One of the small pleasures in my life is reading the book reviews in a new issue of an academic journal. It gives me the opportunity to see how other historians view major works in my own field of research, as well as exposing me to new books that I might have overlooked.
The August 2010 issue of the Journal of Southern History is a good example of this experience. Richard John’s review of Waking Giant: America in the Age of Jackson, by David S. Reynolds, reinforced my own assessment of the book, although in more eloquent language. I also discovered Marie Tyler-McGraw’s book, An African Republic: Black and White Virginians in the Making of Liberia, part of the John Hope Franklin Series in African American History and Culture from the University of North Carolina Press. T. van Riemsdijk’s review piqued my curiosity, but what sold me on taking a closer look at the book was the mention of a companion website.
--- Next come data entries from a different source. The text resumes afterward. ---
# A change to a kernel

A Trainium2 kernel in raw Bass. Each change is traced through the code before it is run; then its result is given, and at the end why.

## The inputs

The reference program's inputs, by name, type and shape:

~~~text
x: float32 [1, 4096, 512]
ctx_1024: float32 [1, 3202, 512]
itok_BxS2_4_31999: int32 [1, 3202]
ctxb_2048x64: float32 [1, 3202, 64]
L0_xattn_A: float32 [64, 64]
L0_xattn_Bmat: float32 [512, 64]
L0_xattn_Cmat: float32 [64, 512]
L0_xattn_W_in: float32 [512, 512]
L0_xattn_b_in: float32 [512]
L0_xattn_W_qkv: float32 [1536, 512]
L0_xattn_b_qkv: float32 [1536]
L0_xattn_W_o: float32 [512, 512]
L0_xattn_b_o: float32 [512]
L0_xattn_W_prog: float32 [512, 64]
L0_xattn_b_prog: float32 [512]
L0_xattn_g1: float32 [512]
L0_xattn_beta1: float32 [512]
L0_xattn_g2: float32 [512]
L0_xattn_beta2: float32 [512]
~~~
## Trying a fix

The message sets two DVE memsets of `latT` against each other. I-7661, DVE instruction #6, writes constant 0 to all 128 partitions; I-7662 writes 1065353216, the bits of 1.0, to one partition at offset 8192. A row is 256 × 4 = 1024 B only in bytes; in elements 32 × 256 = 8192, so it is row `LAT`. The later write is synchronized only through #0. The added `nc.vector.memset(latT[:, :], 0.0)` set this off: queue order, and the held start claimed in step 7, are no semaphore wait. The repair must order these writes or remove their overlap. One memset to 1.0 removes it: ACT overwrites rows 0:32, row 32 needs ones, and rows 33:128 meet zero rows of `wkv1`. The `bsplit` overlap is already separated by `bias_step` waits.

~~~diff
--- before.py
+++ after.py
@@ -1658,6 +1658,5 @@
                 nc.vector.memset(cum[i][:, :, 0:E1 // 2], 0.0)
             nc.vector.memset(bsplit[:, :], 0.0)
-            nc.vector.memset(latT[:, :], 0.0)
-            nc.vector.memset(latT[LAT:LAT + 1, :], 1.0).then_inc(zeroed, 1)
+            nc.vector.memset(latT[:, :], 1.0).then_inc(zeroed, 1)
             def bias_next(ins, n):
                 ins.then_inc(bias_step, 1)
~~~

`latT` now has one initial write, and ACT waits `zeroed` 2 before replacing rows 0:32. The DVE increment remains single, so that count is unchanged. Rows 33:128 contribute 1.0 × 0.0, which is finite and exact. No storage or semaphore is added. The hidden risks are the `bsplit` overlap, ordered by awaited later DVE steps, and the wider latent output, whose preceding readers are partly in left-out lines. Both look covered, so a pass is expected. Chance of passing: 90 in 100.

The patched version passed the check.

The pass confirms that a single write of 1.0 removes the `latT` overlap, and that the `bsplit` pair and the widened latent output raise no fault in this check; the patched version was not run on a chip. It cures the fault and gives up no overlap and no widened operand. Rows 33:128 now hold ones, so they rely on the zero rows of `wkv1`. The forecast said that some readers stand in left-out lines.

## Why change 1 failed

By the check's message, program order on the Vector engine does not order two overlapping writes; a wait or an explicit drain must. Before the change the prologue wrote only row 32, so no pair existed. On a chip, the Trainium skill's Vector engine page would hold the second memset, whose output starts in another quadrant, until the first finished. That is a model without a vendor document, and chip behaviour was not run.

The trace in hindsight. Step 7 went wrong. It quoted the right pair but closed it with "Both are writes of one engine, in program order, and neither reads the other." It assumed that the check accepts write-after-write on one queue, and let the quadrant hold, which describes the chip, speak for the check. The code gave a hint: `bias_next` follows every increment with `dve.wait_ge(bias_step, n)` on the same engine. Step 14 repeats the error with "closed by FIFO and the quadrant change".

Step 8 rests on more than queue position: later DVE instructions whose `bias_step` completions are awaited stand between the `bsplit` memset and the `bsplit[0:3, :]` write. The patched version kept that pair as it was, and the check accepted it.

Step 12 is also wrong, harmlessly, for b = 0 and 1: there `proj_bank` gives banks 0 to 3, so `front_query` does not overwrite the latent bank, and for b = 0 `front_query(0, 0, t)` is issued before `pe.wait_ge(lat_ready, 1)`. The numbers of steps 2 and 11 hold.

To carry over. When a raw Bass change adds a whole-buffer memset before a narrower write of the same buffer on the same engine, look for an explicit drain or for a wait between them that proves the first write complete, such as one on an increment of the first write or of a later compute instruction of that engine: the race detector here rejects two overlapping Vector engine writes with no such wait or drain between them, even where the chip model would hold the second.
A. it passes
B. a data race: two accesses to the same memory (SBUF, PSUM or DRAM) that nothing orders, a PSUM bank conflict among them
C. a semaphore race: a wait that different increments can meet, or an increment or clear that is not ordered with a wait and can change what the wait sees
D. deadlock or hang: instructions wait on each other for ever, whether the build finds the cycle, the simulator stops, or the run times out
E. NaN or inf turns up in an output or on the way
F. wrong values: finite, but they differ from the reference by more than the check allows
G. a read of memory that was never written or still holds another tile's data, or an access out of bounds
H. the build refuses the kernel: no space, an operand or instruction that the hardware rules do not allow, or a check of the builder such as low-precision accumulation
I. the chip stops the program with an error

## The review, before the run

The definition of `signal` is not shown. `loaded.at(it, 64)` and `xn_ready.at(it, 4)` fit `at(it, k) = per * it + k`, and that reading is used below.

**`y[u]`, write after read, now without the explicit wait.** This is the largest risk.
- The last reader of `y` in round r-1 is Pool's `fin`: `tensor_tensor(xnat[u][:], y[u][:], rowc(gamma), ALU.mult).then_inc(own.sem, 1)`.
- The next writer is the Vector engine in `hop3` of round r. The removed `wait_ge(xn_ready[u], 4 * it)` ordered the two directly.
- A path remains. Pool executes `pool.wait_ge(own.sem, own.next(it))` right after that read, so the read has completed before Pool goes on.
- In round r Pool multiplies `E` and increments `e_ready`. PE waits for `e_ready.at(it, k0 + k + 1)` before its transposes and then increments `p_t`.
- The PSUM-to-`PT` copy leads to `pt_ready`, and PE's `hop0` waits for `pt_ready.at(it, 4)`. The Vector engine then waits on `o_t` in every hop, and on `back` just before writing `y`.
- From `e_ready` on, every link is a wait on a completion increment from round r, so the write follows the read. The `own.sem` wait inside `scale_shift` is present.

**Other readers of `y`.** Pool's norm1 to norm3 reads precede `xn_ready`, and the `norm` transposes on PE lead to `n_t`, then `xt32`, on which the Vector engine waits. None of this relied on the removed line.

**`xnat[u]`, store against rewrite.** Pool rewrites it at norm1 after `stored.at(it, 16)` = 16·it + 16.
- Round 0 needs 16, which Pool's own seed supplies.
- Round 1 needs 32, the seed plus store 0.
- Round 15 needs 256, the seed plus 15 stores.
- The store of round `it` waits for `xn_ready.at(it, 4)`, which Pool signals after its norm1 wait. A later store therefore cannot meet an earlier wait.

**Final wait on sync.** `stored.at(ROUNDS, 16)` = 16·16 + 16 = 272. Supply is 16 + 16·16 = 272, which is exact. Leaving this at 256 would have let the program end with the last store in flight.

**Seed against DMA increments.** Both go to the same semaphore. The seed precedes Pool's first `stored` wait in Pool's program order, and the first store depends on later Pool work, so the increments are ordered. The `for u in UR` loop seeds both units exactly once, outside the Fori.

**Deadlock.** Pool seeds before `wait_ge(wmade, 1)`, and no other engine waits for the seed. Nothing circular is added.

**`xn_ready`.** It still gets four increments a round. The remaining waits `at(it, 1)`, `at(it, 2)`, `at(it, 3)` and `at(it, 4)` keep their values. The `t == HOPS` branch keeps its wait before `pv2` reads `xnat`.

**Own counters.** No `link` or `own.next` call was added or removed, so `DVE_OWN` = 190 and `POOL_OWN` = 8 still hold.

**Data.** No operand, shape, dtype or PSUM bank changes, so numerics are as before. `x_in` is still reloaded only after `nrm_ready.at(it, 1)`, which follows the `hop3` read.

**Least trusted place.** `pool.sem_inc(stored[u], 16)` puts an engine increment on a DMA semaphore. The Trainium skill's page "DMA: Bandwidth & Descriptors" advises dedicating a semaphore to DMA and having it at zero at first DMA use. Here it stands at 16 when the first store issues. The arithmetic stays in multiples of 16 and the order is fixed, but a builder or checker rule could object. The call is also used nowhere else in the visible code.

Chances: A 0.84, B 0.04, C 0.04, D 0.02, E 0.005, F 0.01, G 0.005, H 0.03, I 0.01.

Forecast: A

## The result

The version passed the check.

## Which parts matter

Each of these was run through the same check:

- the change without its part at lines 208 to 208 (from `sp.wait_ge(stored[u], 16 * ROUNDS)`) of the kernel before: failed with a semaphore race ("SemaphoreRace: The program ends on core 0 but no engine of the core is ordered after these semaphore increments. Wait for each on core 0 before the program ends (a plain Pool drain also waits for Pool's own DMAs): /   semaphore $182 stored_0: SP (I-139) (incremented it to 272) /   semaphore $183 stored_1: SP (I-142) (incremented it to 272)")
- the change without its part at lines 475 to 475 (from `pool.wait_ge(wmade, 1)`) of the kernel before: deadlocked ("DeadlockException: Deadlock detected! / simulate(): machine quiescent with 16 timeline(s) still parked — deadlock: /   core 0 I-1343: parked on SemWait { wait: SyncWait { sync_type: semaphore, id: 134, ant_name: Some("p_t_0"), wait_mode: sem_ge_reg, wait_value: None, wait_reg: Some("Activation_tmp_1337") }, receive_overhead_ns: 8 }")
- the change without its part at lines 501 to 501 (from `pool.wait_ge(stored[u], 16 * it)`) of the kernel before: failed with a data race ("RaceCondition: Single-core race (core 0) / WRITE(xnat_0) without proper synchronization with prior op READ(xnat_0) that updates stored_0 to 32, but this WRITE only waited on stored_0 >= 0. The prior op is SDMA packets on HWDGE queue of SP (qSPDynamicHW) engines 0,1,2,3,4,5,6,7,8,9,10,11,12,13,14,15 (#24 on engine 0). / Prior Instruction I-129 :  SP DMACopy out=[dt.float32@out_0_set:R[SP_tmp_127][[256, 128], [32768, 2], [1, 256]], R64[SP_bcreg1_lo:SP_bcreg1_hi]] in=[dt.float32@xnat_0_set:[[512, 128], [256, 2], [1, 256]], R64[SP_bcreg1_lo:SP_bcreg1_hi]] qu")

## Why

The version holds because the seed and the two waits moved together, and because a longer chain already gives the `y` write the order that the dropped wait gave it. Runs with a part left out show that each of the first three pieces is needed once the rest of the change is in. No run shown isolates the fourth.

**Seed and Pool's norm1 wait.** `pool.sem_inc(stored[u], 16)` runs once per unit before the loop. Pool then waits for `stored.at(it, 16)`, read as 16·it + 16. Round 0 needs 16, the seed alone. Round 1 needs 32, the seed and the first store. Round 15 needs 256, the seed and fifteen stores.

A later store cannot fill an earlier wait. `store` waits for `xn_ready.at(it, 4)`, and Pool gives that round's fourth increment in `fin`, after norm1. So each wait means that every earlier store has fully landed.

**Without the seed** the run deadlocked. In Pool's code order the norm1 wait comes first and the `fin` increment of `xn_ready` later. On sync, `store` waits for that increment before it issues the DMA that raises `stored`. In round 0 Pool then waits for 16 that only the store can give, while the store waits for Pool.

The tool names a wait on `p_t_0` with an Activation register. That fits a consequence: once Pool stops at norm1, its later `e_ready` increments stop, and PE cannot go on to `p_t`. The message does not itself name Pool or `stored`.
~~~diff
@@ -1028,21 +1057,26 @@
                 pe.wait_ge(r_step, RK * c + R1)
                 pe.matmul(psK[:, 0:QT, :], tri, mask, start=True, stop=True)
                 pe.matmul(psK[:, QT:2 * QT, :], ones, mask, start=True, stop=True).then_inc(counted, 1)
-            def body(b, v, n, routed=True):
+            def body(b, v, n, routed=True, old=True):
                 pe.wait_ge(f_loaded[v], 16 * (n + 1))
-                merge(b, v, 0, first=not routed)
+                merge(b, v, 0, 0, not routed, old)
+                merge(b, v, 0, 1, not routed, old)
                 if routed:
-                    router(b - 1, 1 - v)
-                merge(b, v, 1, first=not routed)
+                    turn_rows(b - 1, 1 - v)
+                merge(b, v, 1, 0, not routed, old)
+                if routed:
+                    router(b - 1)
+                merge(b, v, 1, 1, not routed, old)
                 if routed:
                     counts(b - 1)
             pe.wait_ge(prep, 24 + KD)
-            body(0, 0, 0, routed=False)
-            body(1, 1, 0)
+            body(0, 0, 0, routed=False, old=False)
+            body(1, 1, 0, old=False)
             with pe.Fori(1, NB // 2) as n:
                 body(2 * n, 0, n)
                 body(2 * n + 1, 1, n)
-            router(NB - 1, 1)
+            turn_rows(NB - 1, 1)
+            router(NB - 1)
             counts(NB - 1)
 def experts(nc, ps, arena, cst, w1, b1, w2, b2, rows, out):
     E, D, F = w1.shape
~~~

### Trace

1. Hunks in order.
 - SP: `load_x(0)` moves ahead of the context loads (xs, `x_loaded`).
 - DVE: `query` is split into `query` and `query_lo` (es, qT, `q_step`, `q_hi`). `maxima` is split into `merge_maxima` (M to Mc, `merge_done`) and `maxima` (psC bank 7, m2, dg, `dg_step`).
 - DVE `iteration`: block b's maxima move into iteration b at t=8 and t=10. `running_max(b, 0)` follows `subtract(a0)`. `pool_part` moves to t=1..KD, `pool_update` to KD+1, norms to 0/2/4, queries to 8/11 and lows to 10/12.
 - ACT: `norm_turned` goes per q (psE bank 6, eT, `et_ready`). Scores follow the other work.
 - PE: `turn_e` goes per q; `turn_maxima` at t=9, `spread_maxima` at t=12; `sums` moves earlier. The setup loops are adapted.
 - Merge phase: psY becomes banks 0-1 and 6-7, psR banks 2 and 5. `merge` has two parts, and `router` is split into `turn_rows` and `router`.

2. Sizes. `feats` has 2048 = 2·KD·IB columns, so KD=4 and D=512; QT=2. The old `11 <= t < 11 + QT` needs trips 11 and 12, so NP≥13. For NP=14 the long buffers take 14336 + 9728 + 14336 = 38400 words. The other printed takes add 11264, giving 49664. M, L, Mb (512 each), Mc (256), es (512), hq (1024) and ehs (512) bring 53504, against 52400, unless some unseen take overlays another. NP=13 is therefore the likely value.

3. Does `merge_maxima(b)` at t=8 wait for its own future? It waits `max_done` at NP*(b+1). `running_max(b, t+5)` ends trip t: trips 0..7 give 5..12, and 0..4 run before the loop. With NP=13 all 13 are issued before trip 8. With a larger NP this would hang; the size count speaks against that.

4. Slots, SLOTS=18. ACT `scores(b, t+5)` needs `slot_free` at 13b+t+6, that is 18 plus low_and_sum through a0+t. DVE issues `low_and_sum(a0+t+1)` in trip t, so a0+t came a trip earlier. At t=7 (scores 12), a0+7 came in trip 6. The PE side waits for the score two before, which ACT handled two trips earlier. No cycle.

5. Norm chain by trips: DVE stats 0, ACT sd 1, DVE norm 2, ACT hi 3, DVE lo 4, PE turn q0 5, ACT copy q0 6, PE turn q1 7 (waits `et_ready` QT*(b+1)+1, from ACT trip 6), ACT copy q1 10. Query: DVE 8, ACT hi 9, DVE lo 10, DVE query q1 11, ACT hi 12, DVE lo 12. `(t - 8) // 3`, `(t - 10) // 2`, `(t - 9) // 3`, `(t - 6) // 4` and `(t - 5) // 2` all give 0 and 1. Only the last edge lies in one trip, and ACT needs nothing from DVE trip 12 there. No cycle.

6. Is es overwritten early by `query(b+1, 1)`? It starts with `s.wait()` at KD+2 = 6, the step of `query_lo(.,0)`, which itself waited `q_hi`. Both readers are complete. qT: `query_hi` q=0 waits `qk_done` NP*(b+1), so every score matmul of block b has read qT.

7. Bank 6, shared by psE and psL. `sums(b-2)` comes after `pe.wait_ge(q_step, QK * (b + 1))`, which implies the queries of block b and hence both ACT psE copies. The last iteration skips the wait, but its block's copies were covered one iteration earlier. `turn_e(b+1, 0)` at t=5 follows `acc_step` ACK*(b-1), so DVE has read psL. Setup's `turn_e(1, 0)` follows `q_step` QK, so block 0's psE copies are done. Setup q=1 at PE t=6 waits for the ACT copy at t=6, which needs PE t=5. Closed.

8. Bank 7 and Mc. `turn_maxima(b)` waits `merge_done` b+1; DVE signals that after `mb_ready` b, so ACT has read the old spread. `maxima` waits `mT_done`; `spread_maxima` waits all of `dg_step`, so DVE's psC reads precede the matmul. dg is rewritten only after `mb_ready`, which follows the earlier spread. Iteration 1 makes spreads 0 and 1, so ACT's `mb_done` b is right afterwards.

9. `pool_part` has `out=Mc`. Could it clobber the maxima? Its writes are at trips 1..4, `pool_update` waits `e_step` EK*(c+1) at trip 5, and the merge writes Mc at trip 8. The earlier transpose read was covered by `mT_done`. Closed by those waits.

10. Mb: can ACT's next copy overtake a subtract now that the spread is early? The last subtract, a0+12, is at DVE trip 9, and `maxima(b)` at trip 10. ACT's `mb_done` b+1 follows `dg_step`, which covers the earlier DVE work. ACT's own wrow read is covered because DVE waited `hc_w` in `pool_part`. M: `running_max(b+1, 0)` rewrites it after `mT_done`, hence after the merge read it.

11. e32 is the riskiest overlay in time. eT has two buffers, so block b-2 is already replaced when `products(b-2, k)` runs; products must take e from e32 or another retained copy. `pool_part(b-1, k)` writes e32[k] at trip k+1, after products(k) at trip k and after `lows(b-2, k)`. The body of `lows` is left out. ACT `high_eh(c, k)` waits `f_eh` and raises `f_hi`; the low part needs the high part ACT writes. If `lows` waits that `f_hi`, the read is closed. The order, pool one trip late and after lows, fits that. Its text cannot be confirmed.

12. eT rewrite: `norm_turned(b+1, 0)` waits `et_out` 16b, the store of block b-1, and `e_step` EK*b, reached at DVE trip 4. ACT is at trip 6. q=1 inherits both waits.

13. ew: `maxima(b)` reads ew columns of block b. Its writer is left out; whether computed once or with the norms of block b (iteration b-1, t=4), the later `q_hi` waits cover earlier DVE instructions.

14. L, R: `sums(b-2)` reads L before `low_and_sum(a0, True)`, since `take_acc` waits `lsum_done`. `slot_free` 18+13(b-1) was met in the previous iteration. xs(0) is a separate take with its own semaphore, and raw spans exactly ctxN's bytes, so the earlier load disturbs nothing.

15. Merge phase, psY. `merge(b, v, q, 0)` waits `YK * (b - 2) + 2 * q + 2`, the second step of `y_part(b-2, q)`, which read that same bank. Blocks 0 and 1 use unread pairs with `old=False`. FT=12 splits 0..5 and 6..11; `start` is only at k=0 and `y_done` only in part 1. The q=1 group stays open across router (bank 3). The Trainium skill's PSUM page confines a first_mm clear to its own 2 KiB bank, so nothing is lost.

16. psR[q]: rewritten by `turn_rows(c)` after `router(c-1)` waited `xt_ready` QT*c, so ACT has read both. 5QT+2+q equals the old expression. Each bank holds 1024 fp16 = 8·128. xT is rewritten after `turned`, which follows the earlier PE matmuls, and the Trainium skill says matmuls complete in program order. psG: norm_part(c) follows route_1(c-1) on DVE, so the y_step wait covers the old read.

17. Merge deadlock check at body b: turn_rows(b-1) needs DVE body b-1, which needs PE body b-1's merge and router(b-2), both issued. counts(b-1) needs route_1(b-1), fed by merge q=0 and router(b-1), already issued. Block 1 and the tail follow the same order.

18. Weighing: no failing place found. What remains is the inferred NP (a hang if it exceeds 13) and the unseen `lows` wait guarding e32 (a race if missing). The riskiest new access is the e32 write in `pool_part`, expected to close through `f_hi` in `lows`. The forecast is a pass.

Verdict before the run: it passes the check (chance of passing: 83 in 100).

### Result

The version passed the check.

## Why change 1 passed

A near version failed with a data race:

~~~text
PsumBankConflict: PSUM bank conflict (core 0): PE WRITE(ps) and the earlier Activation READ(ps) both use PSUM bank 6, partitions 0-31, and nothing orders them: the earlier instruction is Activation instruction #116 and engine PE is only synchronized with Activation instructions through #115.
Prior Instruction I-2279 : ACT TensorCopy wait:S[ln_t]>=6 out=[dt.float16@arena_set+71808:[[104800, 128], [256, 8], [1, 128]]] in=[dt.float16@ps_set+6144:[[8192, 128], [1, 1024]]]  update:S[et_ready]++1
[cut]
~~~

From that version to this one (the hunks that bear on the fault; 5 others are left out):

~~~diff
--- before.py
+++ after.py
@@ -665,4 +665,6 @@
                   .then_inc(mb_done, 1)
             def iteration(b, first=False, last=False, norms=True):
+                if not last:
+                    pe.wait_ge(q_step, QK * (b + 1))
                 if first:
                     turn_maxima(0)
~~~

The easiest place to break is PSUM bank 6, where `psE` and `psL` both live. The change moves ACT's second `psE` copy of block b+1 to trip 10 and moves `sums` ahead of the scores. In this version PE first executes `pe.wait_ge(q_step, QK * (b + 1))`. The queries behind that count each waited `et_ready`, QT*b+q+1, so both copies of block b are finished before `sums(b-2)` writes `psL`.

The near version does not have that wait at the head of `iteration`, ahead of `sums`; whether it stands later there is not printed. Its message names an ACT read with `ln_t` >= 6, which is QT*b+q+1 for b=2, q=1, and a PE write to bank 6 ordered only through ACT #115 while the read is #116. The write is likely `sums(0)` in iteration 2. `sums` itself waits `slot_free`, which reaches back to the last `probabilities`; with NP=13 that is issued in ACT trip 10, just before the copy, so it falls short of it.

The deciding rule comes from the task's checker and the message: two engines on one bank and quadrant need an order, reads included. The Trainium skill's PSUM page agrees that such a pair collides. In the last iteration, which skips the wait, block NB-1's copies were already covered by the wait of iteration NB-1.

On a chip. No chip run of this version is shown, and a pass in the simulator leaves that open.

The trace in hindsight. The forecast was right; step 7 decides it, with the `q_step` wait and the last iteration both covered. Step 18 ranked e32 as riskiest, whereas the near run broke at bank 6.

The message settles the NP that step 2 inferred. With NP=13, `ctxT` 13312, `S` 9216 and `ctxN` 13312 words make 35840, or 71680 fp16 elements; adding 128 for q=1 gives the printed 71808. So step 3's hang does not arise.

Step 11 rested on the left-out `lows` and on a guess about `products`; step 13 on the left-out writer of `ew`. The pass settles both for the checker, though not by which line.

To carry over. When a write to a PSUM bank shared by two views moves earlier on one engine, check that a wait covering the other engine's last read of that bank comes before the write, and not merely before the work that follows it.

The website contains searchable databases of Virginia emigrants (African American Virginians who moved to the Liberian colony) and emancipators (white Virginians who freed slaves to settle in Liberia). For books of this nature, with significant amounts of quantitative data or large databases of individuals, companion websites are superb resources that not only support the book’s argument but can also be used independently for classroom instruction.
Tyler-McGraw’s book serves as an example of how the traditional academic book culture can work in conjunction with the new media. Companion websites would not work for every book, but they offer great opportunities for exploration if publishers and non-profit entities, such as the Virginia Center for Digital History, are willing, and can find the funding, to support these types of collaborative projects.